§ Your task
Wherever the word "from" occurs in the listing, copy the whole line.
Record extracts section start
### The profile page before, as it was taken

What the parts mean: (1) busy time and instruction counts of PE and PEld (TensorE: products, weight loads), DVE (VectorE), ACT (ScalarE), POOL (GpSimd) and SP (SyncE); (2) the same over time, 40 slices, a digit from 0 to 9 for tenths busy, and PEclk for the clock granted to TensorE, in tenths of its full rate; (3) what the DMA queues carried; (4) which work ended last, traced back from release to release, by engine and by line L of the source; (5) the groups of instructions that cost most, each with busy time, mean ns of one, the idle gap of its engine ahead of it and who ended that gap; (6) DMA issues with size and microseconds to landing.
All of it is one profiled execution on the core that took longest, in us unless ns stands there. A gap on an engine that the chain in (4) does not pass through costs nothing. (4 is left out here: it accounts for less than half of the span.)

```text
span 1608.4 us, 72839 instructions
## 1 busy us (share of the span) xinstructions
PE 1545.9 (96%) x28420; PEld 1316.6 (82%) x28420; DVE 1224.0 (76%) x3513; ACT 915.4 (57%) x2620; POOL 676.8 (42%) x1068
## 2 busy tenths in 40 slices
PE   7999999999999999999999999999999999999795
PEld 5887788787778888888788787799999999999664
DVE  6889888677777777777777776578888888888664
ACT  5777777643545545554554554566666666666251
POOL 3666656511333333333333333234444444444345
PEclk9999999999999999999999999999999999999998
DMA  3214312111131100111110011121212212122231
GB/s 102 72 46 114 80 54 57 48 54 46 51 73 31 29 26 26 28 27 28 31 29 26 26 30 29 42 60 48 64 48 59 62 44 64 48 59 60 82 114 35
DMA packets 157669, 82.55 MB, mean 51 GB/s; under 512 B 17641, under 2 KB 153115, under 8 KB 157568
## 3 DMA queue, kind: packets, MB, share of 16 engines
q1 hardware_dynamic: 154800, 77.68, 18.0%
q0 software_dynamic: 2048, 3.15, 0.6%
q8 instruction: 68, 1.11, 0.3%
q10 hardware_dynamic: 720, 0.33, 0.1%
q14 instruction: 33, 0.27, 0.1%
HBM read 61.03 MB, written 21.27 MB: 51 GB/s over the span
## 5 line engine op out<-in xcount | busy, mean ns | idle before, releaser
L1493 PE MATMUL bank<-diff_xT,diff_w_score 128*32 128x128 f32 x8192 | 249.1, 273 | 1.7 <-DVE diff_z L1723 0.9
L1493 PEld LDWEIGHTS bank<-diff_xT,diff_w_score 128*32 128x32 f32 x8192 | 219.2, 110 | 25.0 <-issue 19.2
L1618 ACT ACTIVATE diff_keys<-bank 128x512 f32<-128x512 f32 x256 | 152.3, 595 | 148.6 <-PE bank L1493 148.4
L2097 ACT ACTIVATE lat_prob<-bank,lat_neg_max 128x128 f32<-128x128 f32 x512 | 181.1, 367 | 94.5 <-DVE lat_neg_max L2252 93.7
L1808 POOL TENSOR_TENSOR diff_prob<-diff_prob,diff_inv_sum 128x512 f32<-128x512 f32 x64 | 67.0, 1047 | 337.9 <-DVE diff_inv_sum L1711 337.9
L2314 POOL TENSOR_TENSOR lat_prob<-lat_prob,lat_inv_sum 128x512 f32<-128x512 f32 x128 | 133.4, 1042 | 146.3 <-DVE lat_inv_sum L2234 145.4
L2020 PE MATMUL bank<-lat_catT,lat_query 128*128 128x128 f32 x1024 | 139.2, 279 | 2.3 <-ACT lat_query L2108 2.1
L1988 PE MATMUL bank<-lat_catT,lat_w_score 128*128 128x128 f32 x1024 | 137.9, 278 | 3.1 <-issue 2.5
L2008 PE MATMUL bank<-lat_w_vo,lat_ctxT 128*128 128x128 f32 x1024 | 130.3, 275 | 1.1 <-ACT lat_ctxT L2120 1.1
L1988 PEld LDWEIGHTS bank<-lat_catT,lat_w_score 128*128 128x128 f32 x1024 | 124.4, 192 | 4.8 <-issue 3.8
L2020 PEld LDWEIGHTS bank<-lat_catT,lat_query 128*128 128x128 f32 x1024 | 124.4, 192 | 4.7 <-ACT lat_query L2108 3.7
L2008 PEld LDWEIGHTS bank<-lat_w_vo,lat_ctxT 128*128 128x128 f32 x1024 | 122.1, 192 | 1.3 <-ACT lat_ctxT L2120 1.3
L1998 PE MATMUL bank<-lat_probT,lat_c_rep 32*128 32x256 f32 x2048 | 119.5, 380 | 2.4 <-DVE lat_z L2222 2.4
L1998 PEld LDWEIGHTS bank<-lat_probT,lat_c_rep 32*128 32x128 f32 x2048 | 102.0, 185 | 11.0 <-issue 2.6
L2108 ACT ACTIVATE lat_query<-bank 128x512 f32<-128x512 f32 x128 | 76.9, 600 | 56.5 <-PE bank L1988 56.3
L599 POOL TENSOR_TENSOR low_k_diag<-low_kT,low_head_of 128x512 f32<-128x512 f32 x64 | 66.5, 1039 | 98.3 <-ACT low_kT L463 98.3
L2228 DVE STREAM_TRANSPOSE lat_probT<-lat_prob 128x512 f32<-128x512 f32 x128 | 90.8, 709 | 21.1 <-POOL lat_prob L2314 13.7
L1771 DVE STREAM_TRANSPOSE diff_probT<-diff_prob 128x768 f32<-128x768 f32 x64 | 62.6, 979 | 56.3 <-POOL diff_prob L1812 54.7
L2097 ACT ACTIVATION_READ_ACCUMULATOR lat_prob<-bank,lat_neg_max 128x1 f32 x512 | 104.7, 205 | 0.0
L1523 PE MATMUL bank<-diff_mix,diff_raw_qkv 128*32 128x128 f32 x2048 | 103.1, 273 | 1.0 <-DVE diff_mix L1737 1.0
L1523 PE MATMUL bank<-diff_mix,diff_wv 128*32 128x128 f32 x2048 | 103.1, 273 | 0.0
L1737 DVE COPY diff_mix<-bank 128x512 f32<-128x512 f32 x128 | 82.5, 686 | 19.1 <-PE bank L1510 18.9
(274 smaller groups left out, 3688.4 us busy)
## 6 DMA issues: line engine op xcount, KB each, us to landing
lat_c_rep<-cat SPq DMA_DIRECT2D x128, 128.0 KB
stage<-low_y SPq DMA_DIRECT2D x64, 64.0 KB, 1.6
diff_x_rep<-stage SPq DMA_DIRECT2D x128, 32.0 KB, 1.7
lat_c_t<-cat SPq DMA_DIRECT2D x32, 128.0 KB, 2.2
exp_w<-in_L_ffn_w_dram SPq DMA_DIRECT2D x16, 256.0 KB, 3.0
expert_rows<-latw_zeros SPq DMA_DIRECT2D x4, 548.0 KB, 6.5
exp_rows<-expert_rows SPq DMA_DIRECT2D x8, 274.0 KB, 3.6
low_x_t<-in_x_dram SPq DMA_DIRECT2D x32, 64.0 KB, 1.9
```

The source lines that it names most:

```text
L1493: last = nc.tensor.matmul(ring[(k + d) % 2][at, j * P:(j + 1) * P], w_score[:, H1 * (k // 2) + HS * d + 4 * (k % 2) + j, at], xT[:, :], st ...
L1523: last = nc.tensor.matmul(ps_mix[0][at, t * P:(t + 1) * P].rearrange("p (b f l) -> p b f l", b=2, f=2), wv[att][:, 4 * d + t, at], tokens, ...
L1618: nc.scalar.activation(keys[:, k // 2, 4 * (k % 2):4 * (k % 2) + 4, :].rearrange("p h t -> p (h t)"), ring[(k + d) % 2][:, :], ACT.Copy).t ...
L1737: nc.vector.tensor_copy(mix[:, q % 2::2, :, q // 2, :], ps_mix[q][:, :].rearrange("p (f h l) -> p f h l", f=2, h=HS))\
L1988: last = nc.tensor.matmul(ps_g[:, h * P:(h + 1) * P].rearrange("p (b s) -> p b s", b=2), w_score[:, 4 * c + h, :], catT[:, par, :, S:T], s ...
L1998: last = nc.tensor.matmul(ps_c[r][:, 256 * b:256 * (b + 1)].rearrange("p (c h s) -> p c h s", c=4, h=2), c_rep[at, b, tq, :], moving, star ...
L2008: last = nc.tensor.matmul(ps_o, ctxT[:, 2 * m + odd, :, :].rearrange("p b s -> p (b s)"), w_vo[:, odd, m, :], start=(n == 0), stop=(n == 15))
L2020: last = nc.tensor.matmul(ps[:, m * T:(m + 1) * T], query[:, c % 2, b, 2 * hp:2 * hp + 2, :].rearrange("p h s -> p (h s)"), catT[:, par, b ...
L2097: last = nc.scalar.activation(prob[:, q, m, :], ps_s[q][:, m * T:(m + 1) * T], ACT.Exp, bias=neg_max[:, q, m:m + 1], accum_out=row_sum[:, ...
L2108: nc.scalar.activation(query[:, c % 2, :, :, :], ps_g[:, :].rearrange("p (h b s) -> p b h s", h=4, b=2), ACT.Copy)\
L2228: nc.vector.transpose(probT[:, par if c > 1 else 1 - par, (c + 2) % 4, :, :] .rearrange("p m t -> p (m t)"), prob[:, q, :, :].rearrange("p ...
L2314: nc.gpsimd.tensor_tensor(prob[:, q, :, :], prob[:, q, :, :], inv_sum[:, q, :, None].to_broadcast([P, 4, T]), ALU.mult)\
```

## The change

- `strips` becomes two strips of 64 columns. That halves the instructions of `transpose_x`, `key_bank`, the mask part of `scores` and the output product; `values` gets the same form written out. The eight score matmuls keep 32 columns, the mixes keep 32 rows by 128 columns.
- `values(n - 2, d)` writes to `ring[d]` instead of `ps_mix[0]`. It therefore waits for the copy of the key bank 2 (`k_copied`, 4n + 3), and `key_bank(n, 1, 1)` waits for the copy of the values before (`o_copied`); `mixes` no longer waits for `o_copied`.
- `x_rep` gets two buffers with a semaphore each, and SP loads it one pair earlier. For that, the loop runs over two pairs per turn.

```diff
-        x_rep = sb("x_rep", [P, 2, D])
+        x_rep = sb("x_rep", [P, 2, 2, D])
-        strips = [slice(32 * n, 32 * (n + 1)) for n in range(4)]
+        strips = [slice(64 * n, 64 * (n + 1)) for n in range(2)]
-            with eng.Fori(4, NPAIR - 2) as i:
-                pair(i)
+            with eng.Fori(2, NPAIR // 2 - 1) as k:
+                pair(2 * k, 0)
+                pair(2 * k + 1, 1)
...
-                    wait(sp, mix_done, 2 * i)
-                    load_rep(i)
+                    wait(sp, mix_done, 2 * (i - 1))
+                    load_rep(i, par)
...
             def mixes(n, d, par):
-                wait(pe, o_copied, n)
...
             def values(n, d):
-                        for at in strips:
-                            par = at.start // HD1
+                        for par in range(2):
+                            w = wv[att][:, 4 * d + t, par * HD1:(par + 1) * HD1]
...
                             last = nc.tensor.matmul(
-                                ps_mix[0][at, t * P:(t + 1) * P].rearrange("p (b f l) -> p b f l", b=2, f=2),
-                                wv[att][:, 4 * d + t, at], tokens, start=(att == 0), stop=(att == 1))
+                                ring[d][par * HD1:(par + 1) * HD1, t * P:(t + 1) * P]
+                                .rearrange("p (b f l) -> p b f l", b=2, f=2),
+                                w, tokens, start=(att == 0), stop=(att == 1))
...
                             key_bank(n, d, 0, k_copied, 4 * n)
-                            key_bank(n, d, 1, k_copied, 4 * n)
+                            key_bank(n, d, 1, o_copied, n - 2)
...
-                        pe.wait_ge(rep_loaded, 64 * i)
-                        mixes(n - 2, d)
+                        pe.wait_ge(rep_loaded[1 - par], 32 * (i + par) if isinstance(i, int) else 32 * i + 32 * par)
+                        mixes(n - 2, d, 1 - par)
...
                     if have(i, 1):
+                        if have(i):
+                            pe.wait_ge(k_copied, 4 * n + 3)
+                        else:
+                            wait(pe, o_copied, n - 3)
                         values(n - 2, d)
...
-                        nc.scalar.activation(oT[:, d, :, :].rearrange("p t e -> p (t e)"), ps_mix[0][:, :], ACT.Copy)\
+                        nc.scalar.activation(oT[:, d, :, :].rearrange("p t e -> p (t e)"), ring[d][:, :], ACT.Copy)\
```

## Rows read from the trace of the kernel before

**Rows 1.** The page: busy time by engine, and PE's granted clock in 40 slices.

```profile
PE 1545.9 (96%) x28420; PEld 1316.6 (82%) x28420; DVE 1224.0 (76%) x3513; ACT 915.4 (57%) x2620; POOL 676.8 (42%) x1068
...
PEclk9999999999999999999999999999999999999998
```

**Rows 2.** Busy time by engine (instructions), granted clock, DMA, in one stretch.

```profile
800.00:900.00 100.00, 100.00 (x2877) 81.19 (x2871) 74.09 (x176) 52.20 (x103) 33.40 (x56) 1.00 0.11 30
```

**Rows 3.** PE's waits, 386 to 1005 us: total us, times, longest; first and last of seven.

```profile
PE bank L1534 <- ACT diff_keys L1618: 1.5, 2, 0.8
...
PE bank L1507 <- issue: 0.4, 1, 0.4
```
Record extracts section end
§ Response box
What the parts mean: (1) busy time and instruction counts of PE and PEld (TensorE: products, weight loads), DVE (VectorE), ACT (ScalarE), POOL (GpSimd) and SP (SyncE); (2) the same over time, 40 slices, a digit from 0 to 9 for tenths busy, and PEclk for the clock granted to TensorE, in tenths of its full rate; (3) what the DMA queues carried; (4) which work ended last, traced back from release to release, by engine and by line L of the source; (5) the groups of instructions that cost most, each with busy time, mean ns of one, the idle gap of its engine ahead of it and who ended that gap; (6) DMA issues with size and microseconds to landing.
## Rows read from the trace of the kernel before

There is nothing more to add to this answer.